Thursday, July 15, 2010

Game Theory Thoughtful Thursday

I just completed at Columbia a game theory course. Of course, I won't try and reproduce all I learned, let a lone all of game theory. There are plenty of good explanations such as Wikipedia, the first two chapters of our textbook by Osborne, and the entire text of A Course in Game Theory. But a basic problem is Prisoner's Dilemma, about which many of you have heard. For us, Dr Clarke reworded the problem as a public goods problem 1. Two neighbors share a yard. It costs $150.00 a year to plant and maintain a nice garden in the yard. Each would get $100.00 worth of enjoyment should the garden be planted. Each neighbor has a choice of contributing to what is a public good or reneging. The payoff matrix is

Do Not ContributeContribute
Do not Contribute 0,0$100,-$50.00
Contribute-$50,$100+$25.00,+$25.00
We assume that a person will continue planting once they started, even if the other person was not contributing their share. In a classic Nash equilibria, the parties would be stuck at both do not contribute. They just don't see the optimal solution Some look at it as a min-max solution or as Stahl put it, a no-regrets solution. I see it as both parties stuck at a local equilibrium. We studied the "Stag-Hare" problem. Here k out of n hunters can cooperate to get a Stag that they would share. It could just as easily be k people in a community building a community center or paying a share of any public good. Or they could all just do their own thing, hunt a "hare." The two Nash equilibria are everyone does their own thing or k people hunt a Stag. If everyone does their own thing, then one person isn't going to go off and hunt a Stag. They just won't catch it. Similarly if k hunters are happily searching for their Stag, there is reason for one to go off and do their own thing as they lose their chance to catch the Stag. The Nash equilibria theory simply does not provide for k people agreeing to hunt the Stag and does not say which equilibrium they would end up at. It just says they will get stuck at one like a hill climbing algorithm. (I asked my professor, aren't you just saying that the people will be stuck at a local equilibrium. She said yes.)
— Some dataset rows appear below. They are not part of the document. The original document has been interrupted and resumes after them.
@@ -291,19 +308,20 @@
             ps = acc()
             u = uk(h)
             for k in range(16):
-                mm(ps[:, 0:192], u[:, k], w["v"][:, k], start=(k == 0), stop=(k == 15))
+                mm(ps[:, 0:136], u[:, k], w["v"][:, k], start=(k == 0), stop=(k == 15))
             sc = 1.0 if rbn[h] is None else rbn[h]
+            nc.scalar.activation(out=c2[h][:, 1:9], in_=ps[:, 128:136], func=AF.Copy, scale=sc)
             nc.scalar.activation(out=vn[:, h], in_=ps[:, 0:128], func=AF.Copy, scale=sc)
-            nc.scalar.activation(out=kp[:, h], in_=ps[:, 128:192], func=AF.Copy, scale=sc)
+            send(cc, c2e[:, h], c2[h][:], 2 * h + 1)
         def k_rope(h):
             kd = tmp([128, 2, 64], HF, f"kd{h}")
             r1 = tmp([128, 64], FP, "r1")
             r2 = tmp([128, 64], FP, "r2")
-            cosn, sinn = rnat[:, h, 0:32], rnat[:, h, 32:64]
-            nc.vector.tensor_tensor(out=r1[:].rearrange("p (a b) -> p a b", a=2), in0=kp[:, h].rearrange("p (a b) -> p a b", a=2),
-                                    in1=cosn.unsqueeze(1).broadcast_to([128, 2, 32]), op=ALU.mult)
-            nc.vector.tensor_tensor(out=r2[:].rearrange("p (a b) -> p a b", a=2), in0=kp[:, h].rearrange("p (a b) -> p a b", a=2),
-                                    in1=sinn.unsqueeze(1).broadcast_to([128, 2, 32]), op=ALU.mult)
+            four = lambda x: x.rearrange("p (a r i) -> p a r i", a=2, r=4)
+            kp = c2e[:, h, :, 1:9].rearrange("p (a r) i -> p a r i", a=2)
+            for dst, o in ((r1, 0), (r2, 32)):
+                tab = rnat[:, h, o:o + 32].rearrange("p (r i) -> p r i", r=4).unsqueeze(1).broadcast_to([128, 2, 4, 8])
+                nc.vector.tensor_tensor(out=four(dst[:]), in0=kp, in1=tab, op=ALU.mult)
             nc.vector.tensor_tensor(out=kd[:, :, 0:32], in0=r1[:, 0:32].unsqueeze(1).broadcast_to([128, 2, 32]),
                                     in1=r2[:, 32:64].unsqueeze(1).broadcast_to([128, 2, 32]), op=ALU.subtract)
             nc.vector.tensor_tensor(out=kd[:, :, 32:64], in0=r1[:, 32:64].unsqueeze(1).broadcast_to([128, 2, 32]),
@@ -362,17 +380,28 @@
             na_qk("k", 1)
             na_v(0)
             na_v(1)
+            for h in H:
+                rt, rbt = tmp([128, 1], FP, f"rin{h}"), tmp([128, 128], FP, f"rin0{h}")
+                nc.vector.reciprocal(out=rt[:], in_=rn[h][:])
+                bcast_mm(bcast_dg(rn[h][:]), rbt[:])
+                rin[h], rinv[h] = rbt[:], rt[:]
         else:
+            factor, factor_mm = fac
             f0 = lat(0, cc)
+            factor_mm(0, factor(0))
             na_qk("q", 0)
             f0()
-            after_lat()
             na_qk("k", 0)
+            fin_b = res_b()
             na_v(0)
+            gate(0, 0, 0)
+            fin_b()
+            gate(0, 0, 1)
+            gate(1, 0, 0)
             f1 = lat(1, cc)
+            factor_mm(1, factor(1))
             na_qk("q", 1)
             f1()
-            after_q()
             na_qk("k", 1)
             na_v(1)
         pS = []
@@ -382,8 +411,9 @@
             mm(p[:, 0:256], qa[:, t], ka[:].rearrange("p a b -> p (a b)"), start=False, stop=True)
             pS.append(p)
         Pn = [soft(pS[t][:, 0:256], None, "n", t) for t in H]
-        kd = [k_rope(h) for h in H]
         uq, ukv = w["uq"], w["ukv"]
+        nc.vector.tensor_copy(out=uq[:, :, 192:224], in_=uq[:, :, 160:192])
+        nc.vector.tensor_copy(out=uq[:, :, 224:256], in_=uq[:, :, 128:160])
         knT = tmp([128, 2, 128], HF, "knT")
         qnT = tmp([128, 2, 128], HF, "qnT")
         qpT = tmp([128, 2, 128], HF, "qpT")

The mathematical theory says that the same thing would happen if both of our two homeowners knew they would share the yard for fifty years. The Subgame Perfect Equilibria of the finitely repeated game gives the same result. However, if the game is repeated indefintely, then both parties would contribute yielding the net benefit for both of them. The assumption is there is a discount factor that determines how much a garden in the future is worth compared to a garden this syear. If both parties are infinitely patient then the lower right result of both parties contributing to the garden prevails-- exactly opposite the Nash Equilibrium approach! If Party A decides to welch, not contributing while allowing the other party plant the garden, the other party welches the next time--the famous tit-for-tat. If Party A is somewhat impatient, it might take a few more seasons of "punishment" to get Party B to cooperate. The Nash Folk Theorem says that we can get the parties cooperating if the parties are sufficiently patient.

Hotelling used game theory to show that in a two-way election like we have with the two-party system, the parties will say about the same thing. If Candidate A is off to one side of the median position, then Candidate B will go to the median and win the election. And as Theiss-Morse showed, the American people on average think the government is at the right place on the left-right spectrum. (As many people think the government should be further to the left as further to the right.) But they would like to see more participatory democracy.

Reference

1. Clarke, Demand Revelation and the Provision of Public Goods Ballinger Press, Cambridge, 1980.